* TASK OBJECTIVE
Read through the listing below and copy each line in which the word "moves" occurs.

* RECORDS SUPPLIED
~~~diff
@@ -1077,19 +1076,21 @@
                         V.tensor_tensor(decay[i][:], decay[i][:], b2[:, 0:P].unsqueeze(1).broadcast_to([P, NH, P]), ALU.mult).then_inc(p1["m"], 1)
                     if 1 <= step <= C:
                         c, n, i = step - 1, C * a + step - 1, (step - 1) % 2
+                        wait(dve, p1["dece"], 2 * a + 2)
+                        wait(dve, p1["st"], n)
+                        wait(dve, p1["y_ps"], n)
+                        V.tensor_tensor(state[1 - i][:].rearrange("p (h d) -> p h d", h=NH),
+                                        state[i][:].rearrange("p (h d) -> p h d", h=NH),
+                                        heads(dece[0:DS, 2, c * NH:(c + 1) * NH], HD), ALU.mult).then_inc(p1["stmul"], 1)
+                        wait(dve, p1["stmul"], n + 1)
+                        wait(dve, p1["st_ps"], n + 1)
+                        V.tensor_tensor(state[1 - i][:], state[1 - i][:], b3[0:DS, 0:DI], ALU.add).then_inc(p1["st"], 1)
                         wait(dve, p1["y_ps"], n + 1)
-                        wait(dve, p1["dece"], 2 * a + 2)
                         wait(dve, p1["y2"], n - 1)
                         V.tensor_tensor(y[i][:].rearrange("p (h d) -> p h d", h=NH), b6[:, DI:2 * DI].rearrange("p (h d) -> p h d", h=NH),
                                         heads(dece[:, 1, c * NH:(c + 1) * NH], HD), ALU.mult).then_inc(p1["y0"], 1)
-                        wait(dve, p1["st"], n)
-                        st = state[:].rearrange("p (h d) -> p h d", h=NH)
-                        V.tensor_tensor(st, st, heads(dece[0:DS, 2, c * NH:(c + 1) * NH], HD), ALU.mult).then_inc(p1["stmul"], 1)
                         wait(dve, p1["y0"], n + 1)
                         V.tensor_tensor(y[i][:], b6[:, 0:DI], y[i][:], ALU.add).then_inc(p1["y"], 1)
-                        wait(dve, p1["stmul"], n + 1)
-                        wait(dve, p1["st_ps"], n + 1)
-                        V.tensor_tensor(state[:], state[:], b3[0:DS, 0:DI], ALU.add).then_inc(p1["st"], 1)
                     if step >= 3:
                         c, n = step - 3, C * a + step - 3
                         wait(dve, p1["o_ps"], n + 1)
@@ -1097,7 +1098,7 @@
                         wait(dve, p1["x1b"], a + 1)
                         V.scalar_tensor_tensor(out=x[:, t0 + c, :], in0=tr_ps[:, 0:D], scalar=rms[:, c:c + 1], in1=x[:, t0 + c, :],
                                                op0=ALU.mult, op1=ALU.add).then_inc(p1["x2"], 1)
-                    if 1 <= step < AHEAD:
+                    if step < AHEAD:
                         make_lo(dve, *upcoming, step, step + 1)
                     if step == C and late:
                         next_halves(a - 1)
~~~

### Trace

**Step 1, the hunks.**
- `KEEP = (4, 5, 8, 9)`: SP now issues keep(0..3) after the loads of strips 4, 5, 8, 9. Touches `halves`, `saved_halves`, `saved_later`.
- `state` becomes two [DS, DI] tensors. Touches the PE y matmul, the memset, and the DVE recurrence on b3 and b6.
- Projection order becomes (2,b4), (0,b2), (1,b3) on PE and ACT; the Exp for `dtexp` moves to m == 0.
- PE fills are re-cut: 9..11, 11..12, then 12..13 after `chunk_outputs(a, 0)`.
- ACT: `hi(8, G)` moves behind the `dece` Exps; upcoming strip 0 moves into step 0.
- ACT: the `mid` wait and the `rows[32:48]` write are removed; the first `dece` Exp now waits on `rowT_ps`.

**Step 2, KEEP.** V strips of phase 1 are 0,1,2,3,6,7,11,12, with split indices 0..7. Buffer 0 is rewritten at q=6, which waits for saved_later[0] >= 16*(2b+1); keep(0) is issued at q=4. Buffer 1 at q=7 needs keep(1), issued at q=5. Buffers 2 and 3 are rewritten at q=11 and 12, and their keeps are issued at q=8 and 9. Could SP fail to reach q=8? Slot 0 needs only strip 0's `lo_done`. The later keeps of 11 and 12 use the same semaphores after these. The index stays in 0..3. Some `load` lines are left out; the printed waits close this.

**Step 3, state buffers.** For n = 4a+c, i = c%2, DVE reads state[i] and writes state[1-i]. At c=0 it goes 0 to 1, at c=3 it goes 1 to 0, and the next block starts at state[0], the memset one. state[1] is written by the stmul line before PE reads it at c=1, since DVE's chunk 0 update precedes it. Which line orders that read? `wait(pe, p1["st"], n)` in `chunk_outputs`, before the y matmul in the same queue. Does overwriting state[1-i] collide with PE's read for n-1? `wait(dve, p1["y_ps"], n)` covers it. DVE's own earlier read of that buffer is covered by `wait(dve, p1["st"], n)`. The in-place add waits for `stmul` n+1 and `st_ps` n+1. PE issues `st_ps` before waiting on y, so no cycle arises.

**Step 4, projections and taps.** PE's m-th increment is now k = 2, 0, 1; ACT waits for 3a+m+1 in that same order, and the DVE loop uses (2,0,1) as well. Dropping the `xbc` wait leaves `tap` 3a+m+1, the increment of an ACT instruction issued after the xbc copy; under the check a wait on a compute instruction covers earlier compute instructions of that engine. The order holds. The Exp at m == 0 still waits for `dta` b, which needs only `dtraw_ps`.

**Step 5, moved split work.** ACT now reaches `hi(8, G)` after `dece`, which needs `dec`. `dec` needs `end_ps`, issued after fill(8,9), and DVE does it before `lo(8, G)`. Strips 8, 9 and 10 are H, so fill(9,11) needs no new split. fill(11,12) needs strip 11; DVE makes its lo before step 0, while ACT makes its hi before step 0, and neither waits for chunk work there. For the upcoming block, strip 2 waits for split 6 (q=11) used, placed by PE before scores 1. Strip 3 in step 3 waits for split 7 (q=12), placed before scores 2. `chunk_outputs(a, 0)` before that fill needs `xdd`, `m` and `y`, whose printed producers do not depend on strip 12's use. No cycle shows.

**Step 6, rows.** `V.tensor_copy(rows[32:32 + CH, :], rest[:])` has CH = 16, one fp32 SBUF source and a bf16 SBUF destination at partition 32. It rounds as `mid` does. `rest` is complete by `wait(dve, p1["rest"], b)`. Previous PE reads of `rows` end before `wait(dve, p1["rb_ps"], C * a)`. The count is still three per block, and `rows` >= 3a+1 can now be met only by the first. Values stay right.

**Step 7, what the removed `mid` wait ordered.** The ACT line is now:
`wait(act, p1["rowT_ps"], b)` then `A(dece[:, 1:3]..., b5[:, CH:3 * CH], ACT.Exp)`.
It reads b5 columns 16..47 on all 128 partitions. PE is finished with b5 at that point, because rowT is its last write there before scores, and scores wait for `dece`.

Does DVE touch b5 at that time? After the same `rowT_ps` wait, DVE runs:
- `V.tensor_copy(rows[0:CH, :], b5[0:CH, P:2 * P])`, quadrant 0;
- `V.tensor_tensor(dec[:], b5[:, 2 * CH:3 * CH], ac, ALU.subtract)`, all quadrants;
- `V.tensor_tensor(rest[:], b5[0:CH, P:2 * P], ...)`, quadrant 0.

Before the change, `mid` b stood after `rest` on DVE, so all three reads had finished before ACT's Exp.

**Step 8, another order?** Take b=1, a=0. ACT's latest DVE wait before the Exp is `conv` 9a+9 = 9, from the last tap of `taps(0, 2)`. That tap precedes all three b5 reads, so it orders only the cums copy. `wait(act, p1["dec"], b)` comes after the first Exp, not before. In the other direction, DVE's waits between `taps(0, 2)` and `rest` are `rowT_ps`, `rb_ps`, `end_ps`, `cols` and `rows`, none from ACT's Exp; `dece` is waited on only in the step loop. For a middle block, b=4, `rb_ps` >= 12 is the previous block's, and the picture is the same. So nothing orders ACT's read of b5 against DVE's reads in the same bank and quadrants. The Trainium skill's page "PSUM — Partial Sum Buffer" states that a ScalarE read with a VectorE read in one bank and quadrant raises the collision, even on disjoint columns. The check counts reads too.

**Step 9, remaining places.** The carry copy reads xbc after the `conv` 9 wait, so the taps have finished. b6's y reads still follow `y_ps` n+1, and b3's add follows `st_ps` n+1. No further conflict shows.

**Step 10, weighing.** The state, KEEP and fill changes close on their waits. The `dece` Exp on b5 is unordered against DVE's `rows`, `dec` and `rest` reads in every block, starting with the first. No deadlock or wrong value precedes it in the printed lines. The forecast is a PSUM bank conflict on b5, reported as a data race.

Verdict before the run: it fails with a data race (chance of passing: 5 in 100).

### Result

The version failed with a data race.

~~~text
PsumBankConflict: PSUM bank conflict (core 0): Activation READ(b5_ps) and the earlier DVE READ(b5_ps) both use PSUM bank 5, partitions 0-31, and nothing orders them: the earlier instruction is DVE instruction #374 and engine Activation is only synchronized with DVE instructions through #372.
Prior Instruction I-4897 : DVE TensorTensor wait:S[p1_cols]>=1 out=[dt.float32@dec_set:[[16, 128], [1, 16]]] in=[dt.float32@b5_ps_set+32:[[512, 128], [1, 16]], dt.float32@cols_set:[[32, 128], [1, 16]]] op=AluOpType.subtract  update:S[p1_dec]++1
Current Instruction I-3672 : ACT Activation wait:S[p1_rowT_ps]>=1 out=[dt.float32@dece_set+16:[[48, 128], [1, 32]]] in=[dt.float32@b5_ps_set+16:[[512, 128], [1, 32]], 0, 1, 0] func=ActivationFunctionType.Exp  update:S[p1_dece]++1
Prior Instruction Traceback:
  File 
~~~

* RESPONSE TO THIS EXERCISE
- Projection order becomes (2,b4), (0,b2), (1,b3) on PE and ACT; the Exp for `dtexp` moves to m == 0.
- ACT: `hi(8, G)` moves behind the `dece` Exps; upcoming strip 0 moves into step 0.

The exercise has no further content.